**Aim of the exercise**
Write out exactly what each line says, starting with the first line below and ending on the one with "return jax.ops.segment_sum(src, seg, n)".

---------- Data provided

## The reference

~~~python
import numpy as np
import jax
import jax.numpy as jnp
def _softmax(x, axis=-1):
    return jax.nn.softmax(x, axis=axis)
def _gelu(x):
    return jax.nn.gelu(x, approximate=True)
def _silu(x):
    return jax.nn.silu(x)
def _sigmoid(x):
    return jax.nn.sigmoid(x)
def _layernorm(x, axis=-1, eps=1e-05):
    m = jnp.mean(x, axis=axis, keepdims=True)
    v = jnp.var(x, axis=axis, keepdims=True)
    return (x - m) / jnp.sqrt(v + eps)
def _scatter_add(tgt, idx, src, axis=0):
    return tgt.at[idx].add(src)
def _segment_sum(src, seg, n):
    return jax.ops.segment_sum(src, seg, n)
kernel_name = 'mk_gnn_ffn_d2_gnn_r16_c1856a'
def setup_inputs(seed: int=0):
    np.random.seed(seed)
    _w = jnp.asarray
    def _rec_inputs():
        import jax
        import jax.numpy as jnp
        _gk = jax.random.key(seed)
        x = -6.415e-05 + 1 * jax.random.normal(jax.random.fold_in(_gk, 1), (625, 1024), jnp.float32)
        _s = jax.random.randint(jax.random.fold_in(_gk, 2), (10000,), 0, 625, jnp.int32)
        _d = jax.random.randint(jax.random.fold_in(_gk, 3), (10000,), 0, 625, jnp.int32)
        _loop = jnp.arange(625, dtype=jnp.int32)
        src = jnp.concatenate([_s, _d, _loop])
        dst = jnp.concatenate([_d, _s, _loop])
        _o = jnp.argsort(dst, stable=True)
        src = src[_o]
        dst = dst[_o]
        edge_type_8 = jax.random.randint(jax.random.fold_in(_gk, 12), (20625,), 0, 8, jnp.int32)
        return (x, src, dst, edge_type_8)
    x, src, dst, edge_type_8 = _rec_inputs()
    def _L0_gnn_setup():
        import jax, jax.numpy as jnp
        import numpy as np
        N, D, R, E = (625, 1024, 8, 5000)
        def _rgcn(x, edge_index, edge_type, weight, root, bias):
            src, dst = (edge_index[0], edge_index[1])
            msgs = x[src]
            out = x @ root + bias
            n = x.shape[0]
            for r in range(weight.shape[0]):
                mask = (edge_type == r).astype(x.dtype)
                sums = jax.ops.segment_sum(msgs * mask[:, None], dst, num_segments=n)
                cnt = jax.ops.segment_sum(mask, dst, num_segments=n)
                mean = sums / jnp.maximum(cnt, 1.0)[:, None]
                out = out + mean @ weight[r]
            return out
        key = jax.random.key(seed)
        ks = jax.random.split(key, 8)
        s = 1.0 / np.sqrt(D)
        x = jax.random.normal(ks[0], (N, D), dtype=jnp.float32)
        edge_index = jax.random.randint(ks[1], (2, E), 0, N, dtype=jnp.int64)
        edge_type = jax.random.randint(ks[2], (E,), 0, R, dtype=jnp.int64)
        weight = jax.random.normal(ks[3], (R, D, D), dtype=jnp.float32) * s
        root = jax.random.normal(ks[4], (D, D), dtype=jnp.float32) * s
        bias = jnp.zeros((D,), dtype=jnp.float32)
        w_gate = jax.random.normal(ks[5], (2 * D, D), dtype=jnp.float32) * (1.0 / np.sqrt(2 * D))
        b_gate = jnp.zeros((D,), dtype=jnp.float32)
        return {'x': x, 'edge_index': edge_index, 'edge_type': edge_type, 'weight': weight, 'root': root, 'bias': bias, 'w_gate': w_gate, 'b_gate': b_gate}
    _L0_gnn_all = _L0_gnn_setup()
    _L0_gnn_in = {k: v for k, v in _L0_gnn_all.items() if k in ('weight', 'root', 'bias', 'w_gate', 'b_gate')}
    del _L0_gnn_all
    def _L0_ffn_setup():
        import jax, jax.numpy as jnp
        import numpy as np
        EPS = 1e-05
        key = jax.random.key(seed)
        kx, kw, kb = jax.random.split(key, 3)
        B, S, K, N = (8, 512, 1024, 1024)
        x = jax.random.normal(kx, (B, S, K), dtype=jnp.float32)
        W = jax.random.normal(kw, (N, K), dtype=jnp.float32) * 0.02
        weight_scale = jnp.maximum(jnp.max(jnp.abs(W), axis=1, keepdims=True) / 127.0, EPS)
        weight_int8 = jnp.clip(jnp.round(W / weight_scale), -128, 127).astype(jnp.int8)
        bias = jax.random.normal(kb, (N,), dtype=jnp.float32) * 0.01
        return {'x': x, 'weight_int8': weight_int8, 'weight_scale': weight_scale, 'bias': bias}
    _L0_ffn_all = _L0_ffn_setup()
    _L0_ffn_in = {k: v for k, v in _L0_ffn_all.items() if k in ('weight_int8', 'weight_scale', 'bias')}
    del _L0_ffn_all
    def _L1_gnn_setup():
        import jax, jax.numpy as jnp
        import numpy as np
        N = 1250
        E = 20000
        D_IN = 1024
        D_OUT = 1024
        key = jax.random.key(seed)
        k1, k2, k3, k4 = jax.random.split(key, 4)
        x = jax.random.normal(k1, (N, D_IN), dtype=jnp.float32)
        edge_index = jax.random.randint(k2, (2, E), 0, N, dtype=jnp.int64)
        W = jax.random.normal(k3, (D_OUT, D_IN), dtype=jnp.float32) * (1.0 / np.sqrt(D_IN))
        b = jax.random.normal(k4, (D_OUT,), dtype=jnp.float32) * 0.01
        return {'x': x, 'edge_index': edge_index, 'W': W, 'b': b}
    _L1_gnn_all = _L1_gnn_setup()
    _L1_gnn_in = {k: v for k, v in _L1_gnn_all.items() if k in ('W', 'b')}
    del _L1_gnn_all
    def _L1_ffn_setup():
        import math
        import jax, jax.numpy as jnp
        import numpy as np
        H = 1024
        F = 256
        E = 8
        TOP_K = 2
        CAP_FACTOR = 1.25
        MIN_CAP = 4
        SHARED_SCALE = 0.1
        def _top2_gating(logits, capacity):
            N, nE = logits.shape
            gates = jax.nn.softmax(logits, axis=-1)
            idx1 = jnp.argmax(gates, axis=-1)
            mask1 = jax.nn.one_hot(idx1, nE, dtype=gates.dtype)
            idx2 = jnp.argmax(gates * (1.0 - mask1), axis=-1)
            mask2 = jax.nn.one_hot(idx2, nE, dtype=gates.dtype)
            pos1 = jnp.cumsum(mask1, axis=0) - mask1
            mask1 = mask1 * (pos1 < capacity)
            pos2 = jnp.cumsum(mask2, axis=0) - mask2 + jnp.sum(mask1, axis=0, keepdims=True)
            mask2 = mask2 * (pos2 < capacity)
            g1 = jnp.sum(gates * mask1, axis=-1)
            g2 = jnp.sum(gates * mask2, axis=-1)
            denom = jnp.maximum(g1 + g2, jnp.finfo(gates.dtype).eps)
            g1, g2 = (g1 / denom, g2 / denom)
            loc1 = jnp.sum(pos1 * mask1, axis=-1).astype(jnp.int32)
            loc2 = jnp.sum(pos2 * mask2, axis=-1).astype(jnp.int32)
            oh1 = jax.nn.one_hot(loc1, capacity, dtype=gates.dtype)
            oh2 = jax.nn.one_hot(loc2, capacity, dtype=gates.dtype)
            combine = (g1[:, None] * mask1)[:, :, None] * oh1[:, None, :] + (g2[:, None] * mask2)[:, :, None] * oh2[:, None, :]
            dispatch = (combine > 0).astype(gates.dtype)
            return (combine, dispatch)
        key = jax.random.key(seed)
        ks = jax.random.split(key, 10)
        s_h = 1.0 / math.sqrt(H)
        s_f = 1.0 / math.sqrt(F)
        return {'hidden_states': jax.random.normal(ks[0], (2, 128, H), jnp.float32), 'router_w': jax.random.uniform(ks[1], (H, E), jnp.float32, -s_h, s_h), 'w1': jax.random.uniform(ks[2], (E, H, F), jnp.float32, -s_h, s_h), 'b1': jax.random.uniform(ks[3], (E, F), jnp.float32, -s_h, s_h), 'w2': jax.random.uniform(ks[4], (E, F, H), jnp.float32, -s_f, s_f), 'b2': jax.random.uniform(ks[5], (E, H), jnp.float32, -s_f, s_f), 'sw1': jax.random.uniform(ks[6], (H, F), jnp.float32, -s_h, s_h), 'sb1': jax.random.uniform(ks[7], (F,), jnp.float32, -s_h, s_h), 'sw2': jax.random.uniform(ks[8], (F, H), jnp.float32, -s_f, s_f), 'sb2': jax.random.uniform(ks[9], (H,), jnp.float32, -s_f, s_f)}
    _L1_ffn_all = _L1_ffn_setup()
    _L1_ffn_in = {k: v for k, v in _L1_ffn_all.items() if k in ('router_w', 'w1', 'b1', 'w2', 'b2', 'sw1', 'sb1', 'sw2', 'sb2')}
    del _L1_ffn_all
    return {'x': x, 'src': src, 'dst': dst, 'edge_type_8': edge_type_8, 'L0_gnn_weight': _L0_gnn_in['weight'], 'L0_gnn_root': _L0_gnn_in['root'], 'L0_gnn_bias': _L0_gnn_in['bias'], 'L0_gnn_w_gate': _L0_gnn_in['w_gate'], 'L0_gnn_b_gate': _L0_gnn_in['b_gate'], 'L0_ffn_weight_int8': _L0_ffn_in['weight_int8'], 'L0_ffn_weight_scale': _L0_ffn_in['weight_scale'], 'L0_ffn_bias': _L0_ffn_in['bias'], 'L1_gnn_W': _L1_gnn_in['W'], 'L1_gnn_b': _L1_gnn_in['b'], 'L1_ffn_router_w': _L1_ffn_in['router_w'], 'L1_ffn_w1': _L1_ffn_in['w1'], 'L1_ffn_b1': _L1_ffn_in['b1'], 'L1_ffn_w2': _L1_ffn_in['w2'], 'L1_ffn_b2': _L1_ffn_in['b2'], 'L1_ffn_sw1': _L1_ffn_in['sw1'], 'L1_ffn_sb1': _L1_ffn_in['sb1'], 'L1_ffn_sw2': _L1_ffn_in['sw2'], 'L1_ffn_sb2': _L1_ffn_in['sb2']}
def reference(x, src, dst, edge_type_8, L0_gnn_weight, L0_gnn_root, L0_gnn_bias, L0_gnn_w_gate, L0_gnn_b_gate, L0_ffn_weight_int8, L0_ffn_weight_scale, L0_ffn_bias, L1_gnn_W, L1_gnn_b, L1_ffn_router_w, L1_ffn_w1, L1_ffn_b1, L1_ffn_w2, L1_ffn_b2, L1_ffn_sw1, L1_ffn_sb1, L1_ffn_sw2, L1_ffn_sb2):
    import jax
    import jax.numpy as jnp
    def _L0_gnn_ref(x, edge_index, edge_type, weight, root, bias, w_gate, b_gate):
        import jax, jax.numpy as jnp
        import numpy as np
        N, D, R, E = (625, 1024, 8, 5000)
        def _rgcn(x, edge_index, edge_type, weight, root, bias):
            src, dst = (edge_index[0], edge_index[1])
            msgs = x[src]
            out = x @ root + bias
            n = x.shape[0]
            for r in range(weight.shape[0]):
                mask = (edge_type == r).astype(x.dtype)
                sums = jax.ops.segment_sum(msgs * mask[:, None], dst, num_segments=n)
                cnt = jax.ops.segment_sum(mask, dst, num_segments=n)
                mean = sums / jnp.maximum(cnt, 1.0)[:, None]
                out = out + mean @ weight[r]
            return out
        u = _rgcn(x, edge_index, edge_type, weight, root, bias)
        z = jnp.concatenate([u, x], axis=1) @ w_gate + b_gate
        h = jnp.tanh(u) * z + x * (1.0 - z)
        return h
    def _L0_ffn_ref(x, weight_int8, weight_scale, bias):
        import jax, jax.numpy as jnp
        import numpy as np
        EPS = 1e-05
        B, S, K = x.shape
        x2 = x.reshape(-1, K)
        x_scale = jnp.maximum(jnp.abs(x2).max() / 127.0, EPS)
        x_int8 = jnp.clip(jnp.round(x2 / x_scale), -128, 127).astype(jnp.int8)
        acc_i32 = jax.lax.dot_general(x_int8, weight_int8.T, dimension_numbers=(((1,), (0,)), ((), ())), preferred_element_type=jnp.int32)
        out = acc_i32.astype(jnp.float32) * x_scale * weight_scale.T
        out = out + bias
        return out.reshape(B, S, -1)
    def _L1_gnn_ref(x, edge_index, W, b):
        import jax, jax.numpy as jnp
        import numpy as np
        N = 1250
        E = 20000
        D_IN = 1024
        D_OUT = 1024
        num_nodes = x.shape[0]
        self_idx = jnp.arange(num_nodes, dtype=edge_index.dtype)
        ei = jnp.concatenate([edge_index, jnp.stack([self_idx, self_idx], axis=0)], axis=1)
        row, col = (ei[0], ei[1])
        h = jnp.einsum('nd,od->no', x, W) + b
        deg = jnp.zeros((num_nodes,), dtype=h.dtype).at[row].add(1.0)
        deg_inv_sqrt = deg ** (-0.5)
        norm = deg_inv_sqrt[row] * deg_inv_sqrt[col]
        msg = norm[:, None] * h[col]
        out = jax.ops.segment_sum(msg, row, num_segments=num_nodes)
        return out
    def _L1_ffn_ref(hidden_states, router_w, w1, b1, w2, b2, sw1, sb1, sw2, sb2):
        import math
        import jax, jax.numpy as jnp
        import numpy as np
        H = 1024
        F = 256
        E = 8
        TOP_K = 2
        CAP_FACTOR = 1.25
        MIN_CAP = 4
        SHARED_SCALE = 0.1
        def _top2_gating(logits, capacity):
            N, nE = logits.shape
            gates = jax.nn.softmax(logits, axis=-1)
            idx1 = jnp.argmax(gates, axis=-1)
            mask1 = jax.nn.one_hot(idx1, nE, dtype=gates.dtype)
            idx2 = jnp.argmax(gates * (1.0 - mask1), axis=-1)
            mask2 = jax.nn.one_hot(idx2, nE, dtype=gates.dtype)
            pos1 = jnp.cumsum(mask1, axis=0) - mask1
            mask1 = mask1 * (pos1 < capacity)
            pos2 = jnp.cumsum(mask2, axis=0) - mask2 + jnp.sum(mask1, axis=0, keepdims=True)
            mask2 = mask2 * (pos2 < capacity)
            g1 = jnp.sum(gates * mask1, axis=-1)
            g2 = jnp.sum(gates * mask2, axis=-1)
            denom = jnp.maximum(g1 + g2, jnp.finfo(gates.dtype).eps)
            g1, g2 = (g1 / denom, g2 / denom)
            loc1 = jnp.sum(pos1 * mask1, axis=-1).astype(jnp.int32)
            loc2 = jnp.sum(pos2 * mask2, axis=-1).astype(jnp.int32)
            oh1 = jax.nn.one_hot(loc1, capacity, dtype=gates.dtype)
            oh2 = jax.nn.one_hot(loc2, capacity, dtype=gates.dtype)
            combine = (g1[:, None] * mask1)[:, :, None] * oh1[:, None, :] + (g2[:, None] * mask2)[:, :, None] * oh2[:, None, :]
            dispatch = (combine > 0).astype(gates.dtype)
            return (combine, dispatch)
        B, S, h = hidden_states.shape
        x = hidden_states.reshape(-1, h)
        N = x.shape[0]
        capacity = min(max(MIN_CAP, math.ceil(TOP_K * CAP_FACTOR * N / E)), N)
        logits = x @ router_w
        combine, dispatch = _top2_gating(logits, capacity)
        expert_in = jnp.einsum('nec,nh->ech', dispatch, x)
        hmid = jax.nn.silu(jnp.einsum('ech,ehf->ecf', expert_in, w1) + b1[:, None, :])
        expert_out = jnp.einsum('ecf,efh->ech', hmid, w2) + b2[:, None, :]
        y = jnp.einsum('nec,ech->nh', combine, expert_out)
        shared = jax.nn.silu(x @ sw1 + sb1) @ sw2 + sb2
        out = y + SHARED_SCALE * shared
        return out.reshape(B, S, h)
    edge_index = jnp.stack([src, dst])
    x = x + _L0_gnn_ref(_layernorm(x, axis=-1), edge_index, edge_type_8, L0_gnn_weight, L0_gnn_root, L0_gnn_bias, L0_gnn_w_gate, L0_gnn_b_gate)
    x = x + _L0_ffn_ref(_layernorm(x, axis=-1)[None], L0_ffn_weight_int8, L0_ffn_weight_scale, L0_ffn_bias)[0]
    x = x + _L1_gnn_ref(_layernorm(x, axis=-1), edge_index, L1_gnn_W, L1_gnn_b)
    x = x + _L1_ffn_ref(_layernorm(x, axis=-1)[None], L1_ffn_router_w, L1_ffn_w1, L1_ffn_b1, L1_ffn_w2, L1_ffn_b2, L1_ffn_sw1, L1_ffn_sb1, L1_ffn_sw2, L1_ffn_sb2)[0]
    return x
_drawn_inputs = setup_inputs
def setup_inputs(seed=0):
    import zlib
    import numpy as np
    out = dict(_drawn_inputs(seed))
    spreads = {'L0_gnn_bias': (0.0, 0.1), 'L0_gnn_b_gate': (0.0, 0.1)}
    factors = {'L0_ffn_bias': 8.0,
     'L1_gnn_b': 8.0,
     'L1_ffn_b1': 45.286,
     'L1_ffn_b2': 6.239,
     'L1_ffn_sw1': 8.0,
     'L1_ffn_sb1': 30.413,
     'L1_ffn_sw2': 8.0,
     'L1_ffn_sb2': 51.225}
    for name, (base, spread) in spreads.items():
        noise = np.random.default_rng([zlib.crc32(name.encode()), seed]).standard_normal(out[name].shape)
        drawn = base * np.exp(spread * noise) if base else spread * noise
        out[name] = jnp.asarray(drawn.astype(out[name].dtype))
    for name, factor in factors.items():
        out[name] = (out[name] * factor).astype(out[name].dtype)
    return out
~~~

--------------------

**Task response**
## The reference

~~~python
import numpy as np
import jax
import jax.numpy as jnp
def _softmax(x, axis=-1):
    return jax.nn.softmax(x, axis=axis)
def _gelu(x):
    return jax.nn.gelu(x, approximate=True)
def _silu(x):
    return jax.nn.silu(x)
def _sigmoid(x):
    return jax.nn.sigmoid(x)
def _layernorm(x, axis=-1, eps=1e-05):
    m = jnp.mean(x, axis=axis, keepdims=True)
    v = jnp.var(x, axis=axis, keepdims=True)
    return (x - m) / jnp.sqrt(v + eps)
def _scatter_add(tgt, idx, src, axis=0):
    return tgt.at[idx].add(src)
def _segment_sum(src, seg, n):
    return jax.ops.segment_sum(src, seg, n)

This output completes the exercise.